S&P 500 struggles for a second day, Nvidia leads gains in tech shares
U.S. stocks slipped on Thursday despite a continuation of strong earnings reports from Nvidia, Macy’s and Kohl’s.
The Dow fell 252 points, or 0.7%. The S&P 500 lost 0.2% and the Nasdaq Composite slid 0.4%.
Trading has been choppy this week with the major averages mostly wavering around the flat line, but the S&P and Nasdaq are still on track for a positive week and are sitting less than 1% from their records. The Dow is 1.8% from its record.
Nvidia shares advanced nearly 10% after beating on the top and bottom lines of its quarterly results and issuing a bullish revenue forecast for the current quarter ending in January. The chipmaker saw a 55% gain in data center sales from the same period a year ago 42% increase in gaming, its biggest market.
Those gains helped lift other chip stocks trading. Advanced Micro Devices gained more than 4%. Qualcomm and Micron Technology added about 2%. Separately, GlobalFoundries saw a big pop after revealing it entered a partnership with Ford to help the automaker increase its chip supply. It was last about 4% higher.
Retail continued its big earnings week. Shares of Macy’s and Kohl’s kicked the day off smashing quarterly profit and revenue estimates, much like their peers who reported earlier in the week.

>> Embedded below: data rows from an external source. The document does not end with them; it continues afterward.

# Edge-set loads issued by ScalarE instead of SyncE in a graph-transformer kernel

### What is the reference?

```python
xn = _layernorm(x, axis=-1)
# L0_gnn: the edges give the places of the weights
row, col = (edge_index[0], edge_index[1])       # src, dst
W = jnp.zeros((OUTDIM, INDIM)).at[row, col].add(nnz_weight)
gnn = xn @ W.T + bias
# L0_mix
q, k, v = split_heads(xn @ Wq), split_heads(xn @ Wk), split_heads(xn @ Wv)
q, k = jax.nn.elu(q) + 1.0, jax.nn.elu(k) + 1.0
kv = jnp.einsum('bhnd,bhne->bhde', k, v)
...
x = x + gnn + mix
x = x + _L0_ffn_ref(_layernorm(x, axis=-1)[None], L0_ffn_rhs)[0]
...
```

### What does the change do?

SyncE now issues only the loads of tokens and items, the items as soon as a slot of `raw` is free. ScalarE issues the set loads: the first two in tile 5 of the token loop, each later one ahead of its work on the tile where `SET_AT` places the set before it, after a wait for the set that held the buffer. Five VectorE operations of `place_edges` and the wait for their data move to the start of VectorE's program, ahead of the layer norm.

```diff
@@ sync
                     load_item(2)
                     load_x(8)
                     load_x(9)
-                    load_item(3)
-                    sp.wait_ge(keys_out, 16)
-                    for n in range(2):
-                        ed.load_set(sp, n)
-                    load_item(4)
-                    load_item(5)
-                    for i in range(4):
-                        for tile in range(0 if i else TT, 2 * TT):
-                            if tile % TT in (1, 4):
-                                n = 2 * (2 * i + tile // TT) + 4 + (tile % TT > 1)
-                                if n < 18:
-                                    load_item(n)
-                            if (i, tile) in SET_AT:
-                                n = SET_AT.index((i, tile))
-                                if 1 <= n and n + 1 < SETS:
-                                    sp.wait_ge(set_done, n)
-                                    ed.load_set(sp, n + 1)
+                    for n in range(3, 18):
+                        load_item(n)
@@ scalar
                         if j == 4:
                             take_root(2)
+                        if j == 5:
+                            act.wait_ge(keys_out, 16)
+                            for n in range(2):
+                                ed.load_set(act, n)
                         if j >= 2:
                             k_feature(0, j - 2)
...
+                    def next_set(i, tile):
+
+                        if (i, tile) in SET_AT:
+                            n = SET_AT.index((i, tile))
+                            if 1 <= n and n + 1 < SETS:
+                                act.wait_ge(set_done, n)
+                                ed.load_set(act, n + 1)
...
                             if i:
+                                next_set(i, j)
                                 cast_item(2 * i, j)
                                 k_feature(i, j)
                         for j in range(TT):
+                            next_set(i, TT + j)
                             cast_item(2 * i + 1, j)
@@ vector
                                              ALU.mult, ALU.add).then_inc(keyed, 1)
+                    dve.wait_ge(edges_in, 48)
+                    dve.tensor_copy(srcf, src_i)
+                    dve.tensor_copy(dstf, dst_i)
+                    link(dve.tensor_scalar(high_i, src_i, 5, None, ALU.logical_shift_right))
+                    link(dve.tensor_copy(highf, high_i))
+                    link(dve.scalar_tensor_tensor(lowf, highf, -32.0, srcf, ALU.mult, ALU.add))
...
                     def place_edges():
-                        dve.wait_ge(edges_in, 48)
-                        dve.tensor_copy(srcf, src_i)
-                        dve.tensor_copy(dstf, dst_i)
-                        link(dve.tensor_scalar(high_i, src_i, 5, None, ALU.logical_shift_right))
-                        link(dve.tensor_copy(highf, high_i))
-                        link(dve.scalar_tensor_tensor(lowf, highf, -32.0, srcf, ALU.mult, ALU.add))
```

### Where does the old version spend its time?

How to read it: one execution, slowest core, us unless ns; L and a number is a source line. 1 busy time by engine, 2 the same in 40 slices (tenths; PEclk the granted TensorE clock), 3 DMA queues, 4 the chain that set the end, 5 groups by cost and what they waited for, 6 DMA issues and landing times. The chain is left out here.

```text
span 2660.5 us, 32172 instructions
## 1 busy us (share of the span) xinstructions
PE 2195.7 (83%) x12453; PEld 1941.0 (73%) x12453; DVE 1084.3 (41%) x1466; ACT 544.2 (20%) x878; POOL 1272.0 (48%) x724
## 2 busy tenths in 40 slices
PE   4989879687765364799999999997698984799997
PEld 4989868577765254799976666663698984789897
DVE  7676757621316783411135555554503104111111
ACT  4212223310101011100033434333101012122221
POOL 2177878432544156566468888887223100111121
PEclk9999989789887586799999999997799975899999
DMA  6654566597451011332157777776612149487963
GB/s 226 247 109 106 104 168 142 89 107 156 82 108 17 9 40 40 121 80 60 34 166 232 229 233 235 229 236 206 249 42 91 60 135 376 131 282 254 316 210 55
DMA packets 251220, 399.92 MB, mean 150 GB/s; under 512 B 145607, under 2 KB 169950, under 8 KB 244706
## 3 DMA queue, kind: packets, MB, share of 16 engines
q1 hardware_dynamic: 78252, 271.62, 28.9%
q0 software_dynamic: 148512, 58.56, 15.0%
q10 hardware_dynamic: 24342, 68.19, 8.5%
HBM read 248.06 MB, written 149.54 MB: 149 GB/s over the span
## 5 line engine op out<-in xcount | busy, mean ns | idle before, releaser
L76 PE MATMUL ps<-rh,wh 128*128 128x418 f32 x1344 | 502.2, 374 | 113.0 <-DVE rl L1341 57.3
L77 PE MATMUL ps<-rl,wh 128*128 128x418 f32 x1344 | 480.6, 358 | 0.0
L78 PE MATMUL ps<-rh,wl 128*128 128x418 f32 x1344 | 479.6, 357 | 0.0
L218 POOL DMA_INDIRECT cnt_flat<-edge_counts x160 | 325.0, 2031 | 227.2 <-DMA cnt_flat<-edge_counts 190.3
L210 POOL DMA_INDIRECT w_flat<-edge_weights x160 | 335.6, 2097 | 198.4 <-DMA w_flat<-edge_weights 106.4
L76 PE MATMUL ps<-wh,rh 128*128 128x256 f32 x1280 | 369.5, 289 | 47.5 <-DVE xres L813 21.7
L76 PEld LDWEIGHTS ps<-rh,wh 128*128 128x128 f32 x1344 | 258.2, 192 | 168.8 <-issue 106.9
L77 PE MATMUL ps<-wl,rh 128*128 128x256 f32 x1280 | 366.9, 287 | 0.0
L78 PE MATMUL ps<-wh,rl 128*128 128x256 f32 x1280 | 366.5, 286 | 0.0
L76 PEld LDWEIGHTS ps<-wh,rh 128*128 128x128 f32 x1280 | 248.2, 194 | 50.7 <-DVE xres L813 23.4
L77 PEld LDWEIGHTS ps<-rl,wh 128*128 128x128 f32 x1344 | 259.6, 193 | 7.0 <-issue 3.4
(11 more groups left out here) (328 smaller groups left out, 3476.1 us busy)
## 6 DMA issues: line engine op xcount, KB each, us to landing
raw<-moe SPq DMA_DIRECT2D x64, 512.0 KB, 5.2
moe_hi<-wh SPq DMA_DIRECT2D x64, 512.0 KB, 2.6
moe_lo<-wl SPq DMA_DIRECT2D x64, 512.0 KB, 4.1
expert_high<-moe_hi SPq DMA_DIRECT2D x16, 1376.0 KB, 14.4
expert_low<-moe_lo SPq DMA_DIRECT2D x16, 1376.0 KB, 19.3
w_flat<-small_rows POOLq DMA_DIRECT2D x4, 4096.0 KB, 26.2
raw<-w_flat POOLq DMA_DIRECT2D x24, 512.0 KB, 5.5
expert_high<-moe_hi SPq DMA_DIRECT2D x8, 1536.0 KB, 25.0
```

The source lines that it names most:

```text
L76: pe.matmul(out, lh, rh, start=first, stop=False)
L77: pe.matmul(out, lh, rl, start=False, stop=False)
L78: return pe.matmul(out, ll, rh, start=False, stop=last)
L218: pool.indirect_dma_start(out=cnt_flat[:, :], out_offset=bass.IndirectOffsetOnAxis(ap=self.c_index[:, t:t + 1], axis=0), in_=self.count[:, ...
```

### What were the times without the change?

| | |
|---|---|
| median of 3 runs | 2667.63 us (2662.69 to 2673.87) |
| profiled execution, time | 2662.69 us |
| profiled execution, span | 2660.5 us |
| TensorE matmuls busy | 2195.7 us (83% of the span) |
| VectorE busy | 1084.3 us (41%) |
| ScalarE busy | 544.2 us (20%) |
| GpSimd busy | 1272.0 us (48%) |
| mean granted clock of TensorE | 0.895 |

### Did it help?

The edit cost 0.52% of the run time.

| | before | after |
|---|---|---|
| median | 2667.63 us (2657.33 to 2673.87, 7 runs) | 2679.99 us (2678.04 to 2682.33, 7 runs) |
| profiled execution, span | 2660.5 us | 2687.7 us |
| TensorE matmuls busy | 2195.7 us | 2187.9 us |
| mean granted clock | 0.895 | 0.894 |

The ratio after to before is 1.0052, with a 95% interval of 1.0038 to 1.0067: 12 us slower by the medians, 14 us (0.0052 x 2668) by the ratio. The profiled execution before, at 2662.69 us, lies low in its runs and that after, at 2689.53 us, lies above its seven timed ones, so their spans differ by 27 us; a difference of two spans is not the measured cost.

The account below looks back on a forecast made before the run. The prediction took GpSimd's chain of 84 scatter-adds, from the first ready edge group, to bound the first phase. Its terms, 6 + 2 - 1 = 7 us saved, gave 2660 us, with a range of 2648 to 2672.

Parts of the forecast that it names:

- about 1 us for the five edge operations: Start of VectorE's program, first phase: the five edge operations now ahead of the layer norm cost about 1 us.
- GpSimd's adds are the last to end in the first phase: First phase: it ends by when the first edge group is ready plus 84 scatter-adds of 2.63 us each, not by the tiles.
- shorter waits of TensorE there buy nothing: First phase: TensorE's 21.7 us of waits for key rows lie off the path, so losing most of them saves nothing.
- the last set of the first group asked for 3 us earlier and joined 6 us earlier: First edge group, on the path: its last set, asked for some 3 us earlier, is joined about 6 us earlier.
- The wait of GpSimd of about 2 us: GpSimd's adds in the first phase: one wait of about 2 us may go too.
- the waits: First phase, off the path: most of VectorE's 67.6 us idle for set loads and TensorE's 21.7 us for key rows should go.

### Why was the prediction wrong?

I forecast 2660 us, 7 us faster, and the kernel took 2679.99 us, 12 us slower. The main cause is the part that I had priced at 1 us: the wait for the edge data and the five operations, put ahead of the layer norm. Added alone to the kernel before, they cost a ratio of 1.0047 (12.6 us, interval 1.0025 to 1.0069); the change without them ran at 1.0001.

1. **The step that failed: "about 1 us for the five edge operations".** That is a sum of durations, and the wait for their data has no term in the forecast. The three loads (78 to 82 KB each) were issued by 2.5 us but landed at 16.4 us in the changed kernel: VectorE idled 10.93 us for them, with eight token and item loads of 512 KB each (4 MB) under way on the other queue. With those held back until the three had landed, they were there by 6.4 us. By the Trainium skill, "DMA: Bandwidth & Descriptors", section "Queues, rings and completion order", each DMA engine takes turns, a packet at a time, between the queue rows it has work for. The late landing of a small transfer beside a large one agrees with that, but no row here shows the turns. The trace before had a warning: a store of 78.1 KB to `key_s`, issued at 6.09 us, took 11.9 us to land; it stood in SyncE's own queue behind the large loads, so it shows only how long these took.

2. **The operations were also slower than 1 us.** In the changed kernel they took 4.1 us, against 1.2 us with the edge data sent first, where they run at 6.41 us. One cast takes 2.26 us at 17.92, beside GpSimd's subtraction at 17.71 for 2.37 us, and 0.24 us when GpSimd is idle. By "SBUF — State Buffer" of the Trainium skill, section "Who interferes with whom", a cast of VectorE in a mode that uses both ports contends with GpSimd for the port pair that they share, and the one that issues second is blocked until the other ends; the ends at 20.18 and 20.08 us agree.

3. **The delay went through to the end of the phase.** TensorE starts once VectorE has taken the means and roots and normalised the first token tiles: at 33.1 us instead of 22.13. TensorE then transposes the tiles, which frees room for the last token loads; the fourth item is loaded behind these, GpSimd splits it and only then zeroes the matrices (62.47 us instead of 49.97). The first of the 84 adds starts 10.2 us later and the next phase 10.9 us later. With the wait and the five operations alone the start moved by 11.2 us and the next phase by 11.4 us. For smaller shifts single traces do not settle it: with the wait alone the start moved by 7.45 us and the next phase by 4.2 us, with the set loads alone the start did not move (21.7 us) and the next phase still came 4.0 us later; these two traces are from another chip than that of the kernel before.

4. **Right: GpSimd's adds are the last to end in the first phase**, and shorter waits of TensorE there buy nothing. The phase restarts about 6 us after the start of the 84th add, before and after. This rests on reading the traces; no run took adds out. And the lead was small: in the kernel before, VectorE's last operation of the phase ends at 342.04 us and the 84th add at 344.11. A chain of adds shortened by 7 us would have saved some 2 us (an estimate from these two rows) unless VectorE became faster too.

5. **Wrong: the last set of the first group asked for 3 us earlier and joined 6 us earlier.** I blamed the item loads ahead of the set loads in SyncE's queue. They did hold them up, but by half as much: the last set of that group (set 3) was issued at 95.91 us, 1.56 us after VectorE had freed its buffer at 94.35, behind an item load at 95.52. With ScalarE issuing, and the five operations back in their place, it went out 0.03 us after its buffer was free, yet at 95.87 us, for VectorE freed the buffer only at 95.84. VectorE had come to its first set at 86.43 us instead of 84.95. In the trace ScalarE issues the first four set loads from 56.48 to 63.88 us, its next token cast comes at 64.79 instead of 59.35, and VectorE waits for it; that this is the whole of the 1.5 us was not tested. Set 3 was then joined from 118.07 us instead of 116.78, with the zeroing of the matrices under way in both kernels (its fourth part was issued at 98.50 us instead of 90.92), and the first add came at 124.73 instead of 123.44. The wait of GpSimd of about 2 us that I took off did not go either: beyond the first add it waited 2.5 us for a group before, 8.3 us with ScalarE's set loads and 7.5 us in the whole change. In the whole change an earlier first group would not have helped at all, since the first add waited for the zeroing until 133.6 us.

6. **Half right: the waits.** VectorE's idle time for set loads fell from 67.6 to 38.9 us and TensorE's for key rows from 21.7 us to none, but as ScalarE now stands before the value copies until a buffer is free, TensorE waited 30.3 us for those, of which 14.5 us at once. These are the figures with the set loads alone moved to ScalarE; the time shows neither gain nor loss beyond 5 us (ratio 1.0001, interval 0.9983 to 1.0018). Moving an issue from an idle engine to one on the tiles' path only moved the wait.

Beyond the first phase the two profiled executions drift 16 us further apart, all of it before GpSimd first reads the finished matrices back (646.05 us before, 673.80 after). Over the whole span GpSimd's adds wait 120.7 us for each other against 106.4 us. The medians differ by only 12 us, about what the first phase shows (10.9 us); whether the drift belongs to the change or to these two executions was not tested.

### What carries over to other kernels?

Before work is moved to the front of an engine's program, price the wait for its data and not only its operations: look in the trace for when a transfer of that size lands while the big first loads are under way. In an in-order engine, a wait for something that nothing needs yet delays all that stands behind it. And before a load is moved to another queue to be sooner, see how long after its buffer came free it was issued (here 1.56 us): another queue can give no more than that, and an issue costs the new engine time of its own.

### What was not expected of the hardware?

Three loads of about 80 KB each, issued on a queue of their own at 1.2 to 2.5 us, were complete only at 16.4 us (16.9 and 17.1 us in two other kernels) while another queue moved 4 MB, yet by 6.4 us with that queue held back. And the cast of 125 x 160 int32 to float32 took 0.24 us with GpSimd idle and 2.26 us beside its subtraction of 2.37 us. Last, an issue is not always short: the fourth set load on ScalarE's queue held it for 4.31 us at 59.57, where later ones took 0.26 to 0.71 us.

Macy’s said same-store sales grew 35.6% and digital sales increased by 19%. It also teased the launch of a digital marketplace next year, and said 41% of its 4.4 million new customers in the quarter came through the digital channel. The company’s shares jumped almost 20%. Kohl’s similarly saw gains in same-store sales growth and digital. Its shares added more than 6%.

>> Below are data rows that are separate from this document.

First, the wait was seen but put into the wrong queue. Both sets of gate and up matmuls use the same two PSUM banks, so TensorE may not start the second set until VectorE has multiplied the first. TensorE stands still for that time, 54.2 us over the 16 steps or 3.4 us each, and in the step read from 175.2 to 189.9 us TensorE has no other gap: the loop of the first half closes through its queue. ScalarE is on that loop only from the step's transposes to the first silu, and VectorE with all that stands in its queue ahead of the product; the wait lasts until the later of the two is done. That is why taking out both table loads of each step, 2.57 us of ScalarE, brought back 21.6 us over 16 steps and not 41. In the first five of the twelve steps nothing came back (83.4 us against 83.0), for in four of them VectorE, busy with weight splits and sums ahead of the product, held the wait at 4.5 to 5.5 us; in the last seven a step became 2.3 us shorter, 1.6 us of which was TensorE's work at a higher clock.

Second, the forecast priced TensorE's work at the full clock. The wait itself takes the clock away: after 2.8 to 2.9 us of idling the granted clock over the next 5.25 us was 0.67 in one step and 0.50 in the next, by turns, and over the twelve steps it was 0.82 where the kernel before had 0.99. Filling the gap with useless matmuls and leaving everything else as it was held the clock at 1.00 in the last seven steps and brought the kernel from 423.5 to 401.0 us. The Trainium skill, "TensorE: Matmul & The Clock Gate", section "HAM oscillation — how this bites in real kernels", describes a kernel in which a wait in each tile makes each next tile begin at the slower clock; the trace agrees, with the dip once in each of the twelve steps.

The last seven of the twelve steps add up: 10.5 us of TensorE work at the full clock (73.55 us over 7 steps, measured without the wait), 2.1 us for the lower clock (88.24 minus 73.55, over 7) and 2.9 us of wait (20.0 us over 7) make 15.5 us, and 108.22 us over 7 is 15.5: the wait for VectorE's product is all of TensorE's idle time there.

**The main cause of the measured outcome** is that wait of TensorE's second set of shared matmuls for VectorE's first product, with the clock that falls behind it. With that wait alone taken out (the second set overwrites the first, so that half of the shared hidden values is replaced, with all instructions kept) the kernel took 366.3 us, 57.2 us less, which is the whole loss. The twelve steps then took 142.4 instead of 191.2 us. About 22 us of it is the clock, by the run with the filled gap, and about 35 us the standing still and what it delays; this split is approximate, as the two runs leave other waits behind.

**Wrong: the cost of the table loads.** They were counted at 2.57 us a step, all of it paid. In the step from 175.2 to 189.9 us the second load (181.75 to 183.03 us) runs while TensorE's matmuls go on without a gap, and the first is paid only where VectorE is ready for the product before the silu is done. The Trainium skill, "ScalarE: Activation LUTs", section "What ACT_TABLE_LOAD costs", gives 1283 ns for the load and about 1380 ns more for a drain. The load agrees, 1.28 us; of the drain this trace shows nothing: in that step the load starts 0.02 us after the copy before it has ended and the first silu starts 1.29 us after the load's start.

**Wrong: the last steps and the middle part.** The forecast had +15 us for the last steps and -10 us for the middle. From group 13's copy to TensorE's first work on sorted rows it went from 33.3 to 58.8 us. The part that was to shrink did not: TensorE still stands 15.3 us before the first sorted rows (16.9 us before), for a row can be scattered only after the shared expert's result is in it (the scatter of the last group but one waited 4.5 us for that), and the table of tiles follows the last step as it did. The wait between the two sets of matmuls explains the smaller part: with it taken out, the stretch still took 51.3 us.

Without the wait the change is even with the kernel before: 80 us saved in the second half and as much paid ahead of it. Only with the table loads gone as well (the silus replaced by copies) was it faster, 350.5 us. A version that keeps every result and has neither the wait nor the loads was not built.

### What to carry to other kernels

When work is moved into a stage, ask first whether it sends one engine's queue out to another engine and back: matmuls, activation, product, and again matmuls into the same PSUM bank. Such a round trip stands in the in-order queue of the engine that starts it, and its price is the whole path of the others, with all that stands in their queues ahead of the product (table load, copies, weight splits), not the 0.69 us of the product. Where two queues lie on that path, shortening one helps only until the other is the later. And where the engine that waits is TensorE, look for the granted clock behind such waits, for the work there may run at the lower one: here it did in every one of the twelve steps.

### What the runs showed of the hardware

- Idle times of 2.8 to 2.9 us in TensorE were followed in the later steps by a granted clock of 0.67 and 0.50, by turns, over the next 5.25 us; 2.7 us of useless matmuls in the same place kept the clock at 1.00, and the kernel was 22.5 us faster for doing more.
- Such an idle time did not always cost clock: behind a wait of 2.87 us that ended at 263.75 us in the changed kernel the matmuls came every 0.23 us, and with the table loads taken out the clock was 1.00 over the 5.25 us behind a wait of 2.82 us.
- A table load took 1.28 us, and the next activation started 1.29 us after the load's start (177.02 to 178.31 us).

Elsewhere, Deere saw its shares rise more than 2% after it came to a resolution with workers who had been on strike since Oct. 14.
Dow component Boeing also saw its shares rise another 1% following an upgrade from JPMorgan, which said the aerospace giant has significant upside as it clears up several issues that have dogged the company.

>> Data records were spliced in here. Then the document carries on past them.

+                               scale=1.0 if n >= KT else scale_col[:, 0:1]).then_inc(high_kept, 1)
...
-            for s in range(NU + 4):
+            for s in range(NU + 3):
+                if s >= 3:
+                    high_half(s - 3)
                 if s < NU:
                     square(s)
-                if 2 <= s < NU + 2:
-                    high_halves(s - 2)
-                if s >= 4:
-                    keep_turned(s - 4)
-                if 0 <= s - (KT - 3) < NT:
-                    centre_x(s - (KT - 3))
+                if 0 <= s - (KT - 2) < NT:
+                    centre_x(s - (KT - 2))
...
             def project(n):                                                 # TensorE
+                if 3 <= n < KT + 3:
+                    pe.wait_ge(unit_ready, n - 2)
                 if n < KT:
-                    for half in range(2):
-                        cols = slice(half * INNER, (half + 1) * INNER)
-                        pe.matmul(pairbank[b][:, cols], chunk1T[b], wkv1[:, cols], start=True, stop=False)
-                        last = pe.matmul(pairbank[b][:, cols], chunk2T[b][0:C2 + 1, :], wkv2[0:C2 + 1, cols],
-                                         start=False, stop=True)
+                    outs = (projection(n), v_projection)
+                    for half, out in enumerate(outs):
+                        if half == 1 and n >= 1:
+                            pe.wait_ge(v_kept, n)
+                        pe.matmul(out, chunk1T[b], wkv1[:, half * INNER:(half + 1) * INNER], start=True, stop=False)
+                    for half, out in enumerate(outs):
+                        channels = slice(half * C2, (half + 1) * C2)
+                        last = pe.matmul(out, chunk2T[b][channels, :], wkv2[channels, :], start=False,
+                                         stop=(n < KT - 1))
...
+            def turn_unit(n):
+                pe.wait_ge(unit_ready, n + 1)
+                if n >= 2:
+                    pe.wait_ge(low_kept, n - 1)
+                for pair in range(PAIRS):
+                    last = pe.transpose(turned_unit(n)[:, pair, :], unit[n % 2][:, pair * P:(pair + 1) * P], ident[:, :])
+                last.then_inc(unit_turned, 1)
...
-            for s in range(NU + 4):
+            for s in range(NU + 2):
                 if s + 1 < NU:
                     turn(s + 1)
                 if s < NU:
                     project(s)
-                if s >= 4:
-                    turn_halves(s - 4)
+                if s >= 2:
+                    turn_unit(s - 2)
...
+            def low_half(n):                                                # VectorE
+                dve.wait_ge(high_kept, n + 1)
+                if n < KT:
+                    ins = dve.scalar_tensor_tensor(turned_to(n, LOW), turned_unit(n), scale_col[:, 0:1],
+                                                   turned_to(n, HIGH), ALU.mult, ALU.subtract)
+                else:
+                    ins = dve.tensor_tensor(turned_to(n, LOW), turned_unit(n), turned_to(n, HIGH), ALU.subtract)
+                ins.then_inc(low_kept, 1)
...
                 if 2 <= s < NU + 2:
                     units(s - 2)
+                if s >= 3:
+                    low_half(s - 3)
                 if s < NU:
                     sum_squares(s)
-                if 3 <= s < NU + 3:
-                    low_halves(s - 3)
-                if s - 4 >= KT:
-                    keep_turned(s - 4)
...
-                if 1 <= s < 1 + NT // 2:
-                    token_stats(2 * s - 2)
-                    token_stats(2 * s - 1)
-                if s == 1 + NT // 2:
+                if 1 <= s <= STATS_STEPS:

Going in the other direction, Cisco Systems fell 8% due to weaker revenue guidance and a revenue miss. Kraft Heinz shares also dropped more than 3% after the company announced a secondary offering of common stock.
Initial filings for unemployment insurance fell slightly to 268,000 for the week ending Nov. 13, the Labor Department reported Thursday. That was the lowest level since March 2020, and the seventh straight weekly decline. Economists polled by Dow Jones expected them to have fallen to 260,000, compared to the previous week’s adjusted 269,000 claims.
On Wednesday, the Dow Jones Industrial Average lost 211 points, dragged down by a 4.7% loss in Visa shares. The S&P 500 dipped 0.26%. The Nasdaq Composite ticked 0.33% lower, despite most mega-cap technology companies closing in the green.
The small-cap benchmark Russell 2000 was the relative underperformer on Wednesday, dropping 1.2%.
“Recent economic reports remain strong, but today’s stock market action highlights that it is already discounting another Covid cycle,” said Jim Paulsen, chief investment strategist for Leuthold Group.
“Concerns about Covid also caused the 10-year bond yield to decline for the first time in 6 days and kept downward pressure on commodity prices including another sizable drop in crude oil prices. If inflation keeps rising while another Covid surge again stalls real economic activity, we may find out how the stock market handles a pseudo-stagflationary episode,” he added.